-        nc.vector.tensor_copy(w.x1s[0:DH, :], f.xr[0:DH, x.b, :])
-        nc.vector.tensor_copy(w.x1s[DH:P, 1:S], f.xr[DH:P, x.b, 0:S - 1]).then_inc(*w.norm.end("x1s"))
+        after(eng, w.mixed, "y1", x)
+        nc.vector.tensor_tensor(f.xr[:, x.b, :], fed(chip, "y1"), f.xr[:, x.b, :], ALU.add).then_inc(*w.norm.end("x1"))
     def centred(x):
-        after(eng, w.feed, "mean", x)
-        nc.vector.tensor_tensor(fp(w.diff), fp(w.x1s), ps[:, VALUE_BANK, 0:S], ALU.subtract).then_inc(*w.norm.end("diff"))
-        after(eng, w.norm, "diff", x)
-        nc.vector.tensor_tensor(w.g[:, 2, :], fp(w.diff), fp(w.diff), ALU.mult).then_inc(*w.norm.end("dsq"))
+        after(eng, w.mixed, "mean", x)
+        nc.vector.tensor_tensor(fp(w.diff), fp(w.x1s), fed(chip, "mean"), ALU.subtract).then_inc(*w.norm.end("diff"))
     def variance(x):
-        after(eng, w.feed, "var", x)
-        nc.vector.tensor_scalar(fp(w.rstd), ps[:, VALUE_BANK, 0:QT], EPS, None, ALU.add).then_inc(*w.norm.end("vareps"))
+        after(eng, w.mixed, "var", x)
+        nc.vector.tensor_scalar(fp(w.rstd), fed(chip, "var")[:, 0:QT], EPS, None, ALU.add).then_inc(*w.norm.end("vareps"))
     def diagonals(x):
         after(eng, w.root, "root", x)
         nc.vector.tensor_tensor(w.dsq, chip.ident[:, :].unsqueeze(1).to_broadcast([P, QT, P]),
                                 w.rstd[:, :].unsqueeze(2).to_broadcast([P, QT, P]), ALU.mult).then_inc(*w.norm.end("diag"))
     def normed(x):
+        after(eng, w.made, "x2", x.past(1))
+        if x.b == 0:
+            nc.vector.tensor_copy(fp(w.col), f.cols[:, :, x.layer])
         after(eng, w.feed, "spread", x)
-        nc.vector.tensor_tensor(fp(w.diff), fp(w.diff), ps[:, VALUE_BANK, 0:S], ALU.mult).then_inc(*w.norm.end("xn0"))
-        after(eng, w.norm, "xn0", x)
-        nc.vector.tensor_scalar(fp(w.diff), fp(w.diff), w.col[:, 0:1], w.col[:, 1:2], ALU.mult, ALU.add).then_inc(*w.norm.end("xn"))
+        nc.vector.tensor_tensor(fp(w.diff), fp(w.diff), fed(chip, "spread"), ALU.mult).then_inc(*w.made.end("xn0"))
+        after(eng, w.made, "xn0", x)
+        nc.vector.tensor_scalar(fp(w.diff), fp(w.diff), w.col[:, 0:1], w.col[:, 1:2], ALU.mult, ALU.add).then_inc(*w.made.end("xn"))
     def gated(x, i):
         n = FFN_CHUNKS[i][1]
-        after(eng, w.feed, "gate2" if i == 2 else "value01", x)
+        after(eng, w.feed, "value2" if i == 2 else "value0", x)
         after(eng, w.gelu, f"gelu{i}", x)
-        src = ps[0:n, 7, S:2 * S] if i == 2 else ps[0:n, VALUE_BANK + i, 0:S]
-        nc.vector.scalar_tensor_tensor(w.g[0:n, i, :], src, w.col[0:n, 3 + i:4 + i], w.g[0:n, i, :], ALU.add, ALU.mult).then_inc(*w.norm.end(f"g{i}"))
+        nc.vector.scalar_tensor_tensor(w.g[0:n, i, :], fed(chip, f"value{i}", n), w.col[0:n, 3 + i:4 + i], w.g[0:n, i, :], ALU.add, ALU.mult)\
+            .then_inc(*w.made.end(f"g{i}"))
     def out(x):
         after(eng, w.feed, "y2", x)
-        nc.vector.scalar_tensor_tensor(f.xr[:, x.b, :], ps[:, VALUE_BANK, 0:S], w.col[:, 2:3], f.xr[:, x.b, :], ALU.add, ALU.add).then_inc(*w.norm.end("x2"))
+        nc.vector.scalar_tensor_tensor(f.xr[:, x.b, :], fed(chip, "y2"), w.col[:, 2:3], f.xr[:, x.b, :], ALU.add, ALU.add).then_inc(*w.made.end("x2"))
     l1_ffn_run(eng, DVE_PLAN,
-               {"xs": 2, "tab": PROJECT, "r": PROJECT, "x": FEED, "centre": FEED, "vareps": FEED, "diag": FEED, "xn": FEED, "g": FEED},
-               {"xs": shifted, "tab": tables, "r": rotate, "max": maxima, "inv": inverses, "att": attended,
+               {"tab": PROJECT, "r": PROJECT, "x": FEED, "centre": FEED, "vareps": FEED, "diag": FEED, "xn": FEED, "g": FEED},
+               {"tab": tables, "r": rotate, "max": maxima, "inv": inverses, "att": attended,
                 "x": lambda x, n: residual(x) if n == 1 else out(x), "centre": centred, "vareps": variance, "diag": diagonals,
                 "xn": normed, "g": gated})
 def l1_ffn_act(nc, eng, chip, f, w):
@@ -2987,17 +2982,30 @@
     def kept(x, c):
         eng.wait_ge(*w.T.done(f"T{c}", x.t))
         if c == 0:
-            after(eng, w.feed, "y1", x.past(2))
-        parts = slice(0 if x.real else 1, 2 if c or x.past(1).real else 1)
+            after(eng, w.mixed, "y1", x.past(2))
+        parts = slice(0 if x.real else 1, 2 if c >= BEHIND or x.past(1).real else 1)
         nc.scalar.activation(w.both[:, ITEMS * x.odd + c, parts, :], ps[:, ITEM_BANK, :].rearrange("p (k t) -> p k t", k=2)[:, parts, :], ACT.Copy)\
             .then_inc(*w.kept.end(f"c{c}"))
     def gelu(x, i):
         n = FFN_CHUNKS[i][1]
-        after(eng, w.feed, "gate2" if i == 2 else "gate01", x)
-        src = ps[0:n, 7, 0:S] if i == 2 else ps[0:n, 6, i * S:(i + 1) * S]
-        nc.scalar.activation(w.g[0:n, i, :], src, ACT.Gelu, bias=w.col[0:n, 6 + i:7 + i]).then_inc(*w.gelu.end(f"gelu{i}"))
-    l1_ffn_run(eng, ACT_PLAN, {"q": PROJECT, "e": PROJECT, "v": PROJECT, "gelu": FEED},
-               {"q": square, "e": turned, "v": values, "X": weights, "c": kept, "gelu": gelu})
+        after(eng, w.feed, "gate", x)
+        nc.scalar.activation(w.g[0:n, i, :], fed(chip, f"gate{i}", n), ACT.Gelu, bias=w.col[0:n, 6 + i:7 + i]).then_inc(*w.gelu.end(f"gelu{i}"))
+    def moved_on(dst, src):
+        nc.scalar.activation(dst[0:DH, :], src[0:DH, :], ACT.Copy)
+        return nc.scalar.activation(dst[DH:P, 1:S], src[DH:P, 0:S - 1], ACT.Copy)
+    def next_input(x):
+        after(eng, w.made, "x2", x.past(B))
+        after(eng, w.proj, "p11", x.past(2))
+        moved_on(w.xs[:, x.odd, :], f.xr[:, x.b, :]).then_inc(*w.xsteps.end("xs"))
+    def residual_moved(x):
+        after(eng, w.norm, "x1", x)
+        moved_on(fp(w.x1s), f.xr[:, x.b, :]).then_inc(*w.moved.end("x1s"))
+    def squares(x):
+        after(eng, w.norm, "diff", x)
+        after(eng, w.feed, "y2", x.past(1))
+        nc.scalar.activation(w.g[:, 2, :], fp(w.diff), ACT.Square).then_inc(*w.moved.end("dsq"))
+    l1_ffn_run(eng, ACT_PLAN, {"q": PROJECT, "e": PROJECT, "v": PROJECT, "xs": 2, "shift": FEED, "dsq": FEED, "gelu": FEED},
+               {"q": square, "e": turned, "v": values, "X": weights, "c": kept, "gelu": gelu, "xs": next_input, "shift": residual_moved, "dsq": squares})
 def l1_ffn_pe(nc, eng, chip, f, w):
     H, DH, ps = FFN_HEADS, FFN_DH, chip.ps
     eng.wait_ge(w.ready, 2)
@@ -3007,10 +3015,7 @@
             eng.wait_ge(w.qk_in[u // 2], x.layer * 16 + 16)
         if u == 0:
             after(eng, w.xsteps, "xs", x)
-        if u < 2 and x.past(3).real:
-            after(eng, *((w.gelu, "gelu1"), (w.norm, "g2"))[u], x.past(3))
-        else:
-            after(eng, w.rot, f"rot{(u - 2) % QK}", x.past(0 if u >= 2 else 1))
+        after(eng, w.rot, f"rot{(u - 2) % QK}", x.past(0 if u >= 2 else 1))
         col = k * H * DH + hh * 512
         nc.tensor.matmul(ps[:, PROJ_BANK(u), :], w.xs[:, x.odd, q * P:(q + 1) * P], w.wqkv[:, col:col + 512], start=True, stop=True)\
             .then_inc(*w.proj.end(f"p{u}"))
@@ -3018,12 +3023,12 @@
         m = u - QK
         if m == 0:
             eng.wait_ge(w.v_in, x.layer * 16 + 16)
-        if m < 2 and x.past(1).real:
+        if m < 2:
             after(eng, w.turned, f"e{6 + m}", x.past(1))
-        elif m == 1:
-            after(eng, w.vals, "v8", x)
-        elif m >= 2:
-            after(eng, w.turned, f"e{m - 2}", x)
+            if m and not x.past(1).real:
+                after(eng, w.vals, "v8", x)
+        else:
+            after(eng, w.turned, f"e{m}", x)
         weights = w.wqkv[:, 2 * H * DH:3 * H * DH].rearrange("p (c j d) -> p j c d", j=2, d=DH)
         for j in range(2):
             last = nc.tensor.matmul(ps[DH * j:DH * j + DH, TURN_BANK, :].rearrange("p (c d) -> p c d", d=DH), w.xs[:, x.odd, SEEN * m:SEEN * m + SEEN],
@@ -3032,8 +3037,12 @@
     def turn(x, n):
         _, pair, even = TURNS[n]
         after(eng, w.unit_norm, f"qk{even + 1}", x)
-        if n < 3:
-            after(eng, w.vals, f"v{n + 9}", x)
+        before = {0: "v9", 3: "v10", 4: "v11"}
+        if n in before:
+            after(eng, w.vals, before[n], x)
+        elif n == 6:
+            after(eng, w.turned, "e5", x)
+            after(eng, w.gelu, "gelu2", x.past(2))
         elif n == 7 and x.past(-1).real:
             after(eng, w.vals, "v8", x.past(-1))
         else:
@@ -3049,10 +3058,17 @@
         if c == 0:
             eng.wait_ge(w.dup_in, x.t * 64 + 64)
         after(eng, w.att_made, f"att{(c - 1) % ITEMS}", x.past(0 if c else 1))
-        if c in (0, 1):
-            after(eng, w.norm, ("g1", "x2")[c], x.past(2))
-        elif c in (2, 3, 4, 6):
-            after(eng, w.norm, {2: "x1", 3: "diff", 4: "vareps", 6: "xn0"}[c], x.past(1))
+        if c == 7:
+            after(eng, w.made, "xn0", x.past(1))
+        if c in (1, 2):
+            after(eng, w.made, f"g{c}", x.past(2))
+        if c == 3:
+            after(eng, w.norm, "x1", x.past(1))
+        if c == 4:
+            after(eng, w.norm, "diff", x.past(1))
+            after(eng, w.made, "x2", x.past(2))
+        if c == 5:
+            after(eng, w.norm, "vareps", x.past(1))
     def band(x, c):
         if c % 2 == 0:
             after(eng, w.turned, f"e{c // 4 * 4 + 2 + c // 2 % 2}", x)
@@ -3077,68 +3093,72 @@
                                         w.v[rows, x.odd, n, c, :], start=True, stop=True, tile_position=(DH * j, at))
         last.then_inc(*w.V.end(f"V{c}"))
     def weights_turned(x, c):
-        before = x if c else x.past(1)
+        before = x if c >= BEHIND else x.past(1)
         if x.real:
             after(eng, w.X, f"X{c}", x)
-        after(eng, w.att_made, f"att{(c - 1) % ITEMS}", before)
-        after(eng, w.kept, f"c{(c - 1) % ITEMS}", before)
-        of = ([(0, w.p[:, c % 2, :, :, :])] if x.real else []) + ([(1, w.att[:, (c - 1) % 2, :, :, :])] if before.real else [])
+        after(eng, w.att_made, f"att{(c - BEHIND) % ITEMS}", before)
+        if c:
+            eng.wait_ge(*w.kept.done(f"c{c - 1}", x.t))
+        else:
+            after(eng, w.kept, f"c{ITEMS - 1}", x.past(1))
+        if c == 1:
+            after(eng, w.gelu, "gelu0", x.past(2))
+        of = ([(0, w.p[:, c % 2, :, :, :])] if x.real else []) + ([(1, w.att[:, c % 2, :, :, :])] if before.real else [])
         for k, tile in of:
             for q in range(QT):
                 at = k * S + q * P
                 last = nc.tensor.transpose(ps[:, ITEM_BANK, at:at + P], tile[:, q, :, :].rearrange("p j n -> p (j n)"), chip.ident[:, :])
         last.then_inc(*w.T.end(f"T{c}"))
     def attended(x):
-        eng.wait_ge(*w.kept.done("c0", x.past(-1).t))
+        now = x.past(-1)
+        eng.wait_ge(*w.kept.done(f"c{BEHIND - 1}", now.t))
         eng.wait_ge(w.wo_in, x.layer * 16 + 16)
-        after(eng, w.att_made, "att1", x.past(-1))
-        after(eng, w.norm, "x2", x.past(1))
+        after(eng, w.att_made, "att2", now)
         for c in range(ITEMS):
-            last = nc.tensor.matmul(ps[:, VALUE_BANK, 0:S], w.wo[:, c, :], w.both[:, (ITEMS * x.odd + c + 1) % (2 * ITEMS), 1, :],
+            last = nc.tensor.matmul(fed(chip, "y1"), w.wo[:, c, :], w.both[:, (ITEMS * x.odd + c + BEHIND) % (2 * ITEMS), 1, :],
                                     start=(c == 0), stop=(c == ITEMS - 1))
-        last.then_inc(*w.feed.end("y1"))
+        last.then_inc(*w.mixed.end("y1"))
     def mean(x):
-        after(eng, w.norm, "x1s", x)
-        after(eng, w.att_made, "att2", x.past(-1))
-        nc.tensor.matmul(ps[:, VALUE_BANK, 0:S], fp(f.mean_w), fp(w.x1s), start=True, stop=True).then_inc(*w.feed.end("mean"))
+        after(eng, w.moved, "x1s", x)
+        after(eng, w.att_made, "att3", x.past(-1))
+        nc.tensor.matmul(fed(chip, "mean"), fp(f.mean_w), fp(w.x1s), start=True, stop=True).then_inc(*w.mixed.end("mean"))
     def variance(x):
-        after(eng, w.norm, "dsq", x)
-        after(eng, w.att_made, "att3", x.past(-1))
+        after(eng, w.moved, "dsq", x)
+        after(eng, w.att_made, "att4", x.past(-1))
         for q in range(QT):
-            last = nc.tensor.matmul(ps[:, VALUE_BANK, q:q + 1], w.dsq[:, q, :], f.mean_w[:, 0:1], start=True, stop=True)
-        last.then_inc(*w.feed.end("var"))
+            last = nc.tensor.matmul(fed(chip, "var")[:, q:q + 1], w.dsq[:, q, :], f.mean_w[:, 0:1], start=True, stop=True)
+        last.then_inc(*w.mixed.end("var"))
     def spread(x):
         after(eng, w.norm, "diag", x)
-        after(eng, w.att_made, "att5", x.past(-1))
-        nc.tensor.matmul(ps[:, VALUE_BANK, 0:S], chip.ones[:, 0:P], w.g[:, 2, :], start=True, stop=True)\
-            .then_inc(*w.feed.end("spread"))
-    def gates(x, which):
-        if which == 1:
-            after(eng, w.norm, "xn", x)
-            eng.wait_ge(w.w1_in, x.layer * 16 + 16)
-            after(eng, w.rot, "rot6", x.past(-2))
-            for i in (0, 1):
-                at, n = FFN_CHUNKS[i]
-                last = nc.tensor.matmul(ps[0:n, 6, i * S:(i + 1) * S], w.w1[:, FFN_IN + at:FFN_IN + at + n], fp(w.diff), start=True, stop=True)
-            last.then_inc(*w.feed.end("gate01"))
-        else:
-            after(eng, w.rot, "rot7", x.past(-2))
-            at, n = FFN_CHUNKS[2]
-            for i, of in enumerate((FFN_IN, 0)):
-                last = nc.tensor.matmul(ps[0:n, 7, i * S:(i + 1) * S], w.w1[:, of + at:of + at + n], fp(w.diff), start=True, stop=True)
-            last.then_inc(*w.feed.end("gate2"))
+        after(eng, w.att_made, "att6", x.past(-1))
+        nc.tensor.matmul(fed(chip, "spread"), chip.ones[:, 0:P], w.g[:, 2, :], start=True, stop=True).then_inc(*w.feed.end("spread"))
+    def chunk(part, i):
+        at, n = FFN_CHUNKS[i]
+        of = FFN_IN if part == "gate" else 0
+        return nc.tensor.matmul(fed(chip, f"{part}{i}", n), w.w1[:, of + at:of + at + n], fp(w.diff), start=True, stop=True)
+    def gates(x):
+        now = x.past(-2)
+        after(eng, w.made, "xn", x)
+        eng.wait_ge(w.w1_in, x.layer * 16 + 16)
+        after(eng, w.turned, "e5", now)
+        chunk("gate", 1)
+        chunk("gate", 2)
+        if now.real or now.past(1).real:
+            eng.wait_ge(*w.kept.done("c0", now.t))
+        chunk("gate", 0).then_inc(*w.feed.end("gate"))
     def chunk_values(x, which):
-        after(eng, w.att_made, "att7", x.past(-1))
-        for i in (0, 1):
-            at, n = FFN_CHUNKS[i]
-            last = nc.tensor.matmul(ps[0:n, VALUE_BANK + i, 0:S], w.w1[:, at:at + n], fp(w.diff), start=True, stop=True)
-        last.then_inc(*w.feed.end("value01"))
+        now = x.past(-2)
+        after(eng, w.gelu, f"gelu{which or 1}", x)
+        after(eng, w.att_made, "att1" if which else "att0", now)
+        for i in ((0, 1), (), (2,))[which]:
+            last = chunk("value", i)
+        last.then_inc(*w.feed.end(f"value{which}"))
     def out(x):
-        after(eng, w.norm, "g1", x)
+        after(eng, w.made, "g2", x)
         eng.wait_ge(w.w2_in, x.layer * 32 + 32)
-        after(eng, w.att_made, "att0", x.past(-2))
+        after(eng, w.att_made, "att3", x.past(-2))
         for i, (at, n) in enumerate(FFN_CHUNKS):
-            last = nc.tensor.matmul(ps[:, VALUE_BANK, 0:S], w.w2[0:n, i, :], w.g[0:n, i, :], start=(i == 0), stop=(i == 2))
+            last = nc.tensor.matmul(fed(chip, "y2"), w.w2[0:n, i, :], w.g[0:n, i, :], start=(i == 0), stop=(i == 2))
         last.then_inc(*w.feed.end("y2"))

§ §

Work to complete: Copy out each line of the entries that holds "subtract".

Written response:
-        nc.vector.tensor_tensor(fp(w.diff), fp(w.x1s), ps[:, VALUE_BANK, 0:S], ALU.subtract).then_inc(*w.norm.end("diff"))
+        nc.vector.tensor_tensor(fp(w.diff), fp(w.x1s), fed(chip, "mean"), ALU.subtract).then_inc(*w.norm.end("diff"))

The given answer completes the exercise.